___ Record extracts

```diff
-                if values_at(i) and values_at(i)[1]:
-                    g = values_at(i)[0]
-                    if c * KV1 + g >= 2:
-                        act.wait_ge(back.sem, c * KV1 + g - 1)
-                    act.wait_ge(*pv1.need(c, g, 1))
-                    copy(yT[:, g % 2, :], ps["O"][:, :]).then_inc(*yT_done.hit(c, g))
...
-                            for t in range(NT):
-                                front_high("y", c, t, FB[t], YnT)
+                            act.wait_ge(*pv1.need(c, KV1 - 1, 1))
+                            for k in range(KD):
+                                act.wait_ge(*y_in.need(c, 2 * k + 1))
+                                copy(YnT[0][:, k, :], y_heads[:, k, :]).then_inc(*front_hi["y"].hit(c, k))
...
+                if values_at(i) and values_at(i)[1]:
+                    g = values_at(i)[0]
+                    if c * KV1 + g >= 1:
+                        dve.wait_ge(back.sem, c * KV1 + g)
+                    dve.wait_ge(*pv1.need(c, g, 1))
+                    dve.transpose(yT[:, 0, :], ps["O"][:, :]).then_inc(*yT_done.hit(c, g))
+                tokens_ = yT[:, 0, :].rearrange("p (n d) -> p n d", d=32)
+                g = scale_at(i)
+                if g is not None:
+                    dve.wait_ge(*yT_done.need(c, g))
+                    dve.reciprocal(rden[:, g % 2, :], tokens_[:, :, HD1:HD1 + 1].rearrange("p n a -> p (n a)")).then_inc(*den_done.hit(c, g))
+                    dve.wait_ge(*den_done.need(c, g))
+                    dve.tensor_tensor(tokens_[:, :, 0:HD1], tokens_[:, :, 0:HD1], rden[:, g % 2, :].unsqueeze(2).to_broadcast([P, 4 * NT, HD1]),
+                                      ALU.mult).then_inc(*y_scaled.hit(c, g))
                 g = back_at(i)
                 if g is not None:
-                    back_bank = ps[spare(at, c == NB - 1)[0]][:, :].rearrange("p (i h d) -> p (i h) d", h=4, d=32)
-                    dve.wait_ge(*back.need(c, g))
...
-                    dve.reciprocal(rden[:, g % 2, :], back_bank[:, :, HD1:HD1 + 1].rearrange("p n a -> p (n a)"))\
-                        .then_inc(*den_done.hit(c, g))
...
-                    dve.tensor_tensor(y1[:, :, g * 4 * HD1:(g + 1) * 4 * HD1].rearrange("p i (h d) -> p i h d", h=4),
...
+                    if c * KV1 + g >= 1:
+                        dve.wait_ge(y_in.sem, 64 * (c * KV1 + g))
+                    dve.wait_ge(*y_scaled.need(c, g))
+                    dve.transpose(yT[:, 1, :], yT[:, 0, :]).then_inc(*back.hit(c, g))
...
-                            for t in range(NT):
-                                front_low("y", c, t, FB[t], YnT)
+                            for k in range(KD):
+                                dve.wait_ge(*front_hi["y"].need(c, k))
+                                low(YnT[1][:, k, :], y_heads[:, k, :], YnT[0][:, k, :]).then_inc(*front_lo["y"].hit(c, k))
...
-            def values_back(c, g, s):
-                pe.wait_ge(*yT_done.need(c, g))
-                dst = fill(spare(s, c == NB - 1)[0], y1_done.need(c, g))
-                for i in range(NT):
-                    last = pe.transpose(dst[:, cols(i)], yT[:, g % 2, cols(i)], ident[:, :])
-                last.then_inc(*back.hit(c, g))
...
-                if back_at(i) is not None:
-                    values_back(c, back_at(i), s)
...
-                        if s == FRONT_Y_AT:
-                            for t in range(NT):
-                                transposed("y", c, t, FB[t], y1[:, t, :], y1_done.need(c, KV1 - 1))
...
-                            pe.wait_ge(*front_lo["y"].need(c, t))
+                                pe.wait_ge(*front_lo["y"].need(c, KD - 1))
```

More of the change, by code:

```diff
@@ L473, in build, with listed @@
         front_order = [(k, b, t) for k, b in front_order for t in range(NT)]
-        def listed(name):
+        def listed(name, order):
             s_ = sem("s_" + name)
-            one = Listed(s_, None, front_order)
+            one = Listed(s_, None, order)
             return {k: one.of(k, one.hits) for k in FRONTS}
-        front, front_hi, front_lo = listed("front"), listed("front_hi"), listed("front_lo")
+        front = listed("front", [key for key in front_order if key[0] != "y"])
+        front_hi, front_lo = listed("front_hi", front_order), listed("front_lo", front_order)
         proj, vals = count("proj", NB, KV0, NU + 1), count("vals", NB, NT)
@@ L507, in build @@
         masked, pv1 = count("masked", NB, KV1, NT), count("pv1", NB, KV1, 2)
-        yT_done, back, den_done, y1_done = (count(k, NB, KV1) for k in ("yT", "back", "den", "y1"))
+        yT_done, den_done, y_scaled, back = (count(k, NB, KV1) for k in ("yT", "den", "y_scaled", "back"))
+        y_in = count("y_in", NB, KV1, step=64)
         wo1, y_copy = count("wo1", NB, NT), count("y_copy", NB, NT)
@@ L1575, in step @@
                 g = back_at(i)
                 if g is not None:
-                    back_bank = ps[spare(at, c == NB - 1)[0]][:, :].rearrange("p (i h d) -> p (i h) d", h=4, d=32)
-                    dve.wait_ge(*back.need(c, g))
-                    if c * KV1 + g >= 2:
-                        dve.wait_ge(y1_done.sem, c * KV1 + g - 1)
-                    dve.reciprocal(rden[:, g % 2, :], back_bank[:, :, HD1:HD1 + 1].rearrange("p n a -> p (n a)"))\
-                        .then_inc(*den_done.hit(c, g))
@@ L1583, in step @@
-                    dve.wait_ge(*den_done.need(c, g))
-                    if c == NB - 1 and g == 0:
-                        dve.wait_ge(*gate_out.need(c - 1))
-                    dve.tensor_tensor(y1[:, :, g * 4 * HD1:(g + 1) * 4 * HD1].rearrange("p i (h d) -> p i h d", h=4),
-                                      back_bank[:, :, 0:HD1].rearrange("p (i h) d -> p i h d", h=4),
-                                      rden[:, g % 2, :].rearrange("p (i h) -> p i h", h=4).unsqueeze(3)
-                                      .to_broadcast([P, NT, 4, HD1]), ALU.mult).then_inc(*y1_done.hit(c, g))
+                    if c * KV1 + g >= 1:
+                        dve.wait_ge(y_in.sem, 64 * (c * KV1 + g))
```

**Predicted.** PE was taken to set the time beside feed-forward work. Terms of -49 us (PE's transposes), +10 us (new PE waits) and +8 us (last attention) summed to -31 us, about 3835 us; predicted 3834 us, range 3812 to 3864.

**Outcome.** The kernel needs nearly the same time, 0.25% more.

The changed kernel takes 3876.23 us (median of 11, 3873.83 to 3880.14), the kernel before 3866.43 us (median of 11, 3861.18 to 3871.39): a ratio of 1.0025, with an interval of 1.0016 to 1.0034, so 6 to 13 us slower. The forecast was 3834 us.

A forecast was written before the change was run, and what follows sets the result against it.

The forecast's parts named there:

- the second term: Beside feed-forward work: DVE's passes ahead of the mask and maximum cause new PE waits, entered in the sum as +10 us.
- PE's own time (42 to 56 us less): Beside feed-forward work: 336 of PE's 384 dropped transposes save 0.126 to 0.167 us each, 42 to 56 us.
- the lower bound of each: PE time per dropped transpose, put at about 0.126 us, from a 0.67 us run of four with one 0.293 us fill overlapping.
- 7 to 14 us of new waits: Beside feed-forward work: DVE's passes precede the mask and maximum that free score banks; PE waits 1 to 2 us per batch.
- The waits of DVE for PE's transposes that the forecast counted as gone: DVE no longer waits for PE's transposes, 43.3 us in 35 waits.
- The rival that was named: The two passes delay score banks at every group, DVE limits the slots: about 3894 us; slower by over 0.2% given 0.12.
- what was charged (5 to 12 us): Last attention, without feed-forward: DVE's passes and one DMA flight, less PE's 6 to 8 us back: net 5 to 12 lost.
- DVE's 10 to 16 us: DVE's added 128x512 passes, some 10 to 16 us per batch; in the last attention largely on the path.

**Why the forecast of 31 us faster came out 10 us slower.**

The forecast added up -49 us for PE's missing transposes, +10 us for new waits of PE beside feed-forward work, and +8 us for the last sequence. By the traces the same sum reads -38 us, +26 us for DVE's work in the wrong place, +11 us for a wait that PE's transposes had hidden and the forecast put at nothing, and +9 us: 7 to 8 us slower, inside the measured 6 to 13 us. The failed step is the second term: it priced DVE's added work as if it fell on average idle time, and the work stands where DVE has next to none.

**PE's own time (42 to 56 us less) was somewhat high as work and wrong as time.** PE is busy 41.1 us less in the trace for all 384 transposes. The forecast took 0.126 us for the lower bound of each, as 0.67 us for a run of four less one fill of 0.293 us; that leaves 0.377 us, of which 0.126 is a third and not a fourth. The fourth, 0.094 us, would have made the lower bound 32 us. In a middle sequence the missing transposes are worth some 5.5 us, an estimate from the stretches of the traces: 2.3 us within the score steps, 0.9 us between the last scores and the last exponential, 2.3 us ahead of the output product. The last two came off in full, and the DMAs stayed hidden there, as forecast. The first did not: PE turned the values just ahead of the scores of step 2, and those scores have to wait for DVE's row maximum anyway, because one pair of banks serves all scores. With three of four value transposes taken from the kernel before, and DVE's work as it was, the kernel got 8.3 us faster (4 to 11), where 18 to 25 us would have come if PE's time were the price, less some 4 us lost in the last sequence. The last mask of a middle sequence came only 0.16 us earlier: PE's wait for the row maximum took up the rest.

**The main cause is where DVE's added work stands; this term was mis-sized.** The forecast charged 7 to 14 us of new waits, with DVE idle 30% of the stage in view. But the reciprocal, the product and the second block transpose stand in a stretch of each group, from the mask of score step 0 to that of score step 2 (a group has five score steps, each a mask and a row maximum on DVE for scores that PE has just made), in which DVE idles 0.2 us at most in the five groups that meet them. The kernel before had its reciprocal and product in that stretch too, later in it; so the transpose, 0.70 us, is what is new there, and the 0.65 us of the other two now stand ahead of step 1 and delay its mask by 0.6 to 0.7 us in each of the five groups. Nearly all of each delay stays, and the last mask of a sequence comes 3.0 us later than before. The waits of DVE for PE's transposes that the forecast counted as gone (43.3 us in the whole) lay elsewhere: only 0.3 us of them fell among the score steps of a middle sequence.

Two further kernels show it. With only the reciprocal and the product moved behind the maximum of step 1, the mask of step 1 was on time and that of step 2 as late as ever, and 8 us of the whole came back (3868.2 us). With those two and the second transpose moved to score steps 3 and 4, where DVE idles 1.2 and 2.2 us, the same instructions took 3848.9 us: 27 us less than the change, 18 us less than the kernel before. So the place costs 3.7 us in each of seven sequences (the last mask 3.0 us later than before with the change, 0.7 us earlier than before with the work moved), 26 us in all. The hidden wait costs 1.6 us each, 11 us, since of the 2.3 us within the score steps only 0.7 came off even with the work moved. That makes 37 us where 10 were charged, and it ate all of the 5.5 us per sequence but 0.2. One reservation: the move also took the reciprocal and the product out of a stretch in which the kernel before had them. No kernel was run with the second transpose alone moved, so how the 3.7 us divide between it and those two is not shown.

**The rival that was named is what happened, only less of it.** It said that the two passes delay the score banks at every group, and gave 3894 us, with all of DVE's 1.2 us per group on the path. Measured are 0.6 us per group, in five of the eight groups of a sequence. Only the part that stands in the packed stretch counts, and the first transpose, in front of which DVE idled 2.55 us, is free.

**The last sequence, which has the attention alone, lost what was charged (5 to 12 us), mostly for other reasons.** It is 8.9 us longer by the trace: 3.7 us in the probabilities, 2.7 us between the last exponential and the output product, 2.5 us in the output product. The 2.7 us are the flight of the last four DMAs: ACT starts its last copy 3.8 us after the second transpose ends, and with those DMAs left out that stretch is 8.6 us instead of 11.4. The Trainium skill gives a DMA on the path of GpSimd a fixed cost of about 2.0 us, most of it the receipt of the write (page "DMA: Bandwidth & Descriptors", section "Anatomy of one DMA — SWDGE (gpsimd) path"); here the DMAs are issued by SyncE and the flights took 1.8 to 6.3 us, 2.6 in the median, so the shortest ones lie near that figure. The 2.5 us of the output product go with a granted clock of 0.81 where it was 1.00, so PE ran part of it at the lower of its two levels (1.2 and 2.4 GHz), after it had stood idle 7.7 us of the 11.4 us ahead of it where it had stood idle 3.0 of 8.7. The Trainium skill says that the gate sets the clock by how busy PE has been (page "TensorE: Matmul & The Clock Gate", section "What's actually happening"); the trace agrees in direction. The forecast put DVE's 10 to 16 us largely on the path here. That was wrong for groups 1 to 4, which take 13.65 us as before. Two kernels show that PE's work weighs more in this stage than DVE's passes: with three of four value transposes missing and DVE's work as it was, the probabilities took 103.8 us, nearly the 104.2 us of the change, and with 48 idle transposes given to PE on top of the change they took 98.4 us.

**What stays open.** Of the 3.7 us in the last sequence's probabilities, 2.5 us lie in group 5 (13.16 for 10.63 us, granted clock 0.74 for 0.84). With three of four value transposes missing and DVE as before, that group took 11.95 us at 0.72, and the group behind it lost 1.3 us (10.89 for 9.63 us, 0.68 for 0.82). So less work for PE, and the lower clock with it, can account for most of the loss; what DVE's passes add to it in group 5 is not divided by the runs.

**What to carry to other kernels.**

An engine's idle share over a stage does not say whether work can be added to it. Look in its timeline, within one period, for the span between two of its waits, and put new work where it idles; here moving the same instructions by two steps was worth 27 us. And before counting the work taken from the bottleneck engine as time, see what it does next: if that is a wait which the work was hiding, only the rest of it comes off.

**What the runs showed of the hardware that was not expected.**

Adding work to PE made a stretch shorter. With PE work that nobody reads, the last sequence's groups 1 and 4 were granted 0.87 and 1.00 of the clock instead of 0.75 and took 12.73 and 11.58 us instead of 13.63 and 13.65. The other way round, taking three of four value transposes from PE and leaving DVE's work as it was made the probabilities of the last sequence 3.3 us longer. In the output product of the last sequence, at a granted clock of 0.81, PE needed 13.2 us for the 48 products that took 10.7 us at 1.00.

______

- Description of the task:
Write down only the number of lines that contain the string "build" in the listing.

- Solution to the problem:
2